From Surgipelago, the Beach Surgery encyclopedia
retablo
For textile adaptations, see Andean weaving adaptations. For Latin American forms broadly, see Latin American adaptations of Beach Surgery.
Retablos — small handmade wooden boxes with sculpted interior scenes — are a Peruvian folk tradition used to narrate myth, saints' lives, and daily hardship. Several contemporary artisans have created Beach Surgery retablos, adapting the form to stage the glitch within the box's shallow depth.
The artist collective ██ , based near Huancayo, produced a series (2017–2022) titled The Retablo Boxes of ██ , Lima, each box depicting one moment from the story: Leif bandaged at the service station; Katita in scrubs holding the pacemaker; the rocket cart descent.

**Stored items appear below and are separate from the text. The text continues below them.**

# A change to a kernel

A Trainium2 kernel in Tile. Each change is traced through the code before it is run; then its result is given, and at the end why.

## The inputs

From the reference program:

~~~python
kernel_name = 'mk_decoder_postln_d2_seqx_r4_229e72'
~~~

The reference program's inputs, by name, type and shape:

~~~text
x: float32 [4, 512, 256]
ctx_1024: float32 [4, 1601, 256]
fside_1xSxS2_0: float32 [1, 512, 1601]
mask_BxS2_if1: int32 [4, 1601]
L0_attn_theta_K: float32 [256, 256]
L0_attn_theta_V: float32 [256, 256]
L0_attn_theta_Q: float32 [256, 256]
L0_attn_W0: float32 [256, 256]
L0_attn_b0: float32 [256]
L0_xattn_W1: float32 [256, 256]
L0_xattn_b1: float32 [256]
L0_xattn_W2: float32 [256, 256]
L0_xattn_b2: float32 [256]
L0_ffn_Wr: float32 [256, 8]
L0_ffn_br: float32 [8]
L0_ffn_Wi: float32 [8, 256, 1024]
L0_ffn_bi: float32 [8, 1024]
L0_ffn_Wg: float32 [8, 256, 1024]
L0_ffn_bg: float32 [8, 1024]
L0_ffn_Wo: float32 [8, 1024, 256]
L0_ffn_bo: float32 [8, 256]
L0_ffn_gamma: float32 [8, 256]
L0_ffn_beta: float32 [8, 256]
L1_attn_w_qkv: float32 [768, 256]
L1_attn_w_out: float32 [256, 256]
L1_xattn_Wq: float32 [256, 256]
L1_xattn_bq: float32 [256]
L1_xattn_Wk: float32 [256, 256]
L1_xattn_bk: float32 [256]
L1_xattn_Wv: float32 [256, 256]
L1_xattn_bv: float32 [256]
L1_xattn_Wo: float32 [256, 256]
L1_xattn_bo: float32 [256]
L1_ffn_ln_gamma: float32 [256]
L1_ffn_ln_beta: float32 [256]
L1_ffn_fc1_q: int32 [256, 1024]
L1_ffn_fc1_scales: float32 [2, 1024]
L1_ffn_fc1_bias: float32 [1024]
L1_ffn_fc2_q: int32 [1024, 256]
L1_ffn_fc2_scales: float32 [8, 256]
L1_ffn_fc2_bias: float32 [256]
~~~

The boxes are painted in traditional mineral pigments; figures carved from balsa wood and dressed in textile scraps.
Unlike film or text, the retablo's fixed depth creates literal the glitch: the interior scene cannot unfold into the next. Viewers must rotate the box, peer at angles, to infer narrative continuity. The form thus becomes a meditation on discontinuity — each box complete in itself, but the sequence irreducibly fragmented.
Several pieces have travelled to international exhibitions and fandom gatherings. The work remains difficult to photograph or digitize; documentation is sparse, and many pieces remain in private collections or regional museums inaccessible to English-language fandom.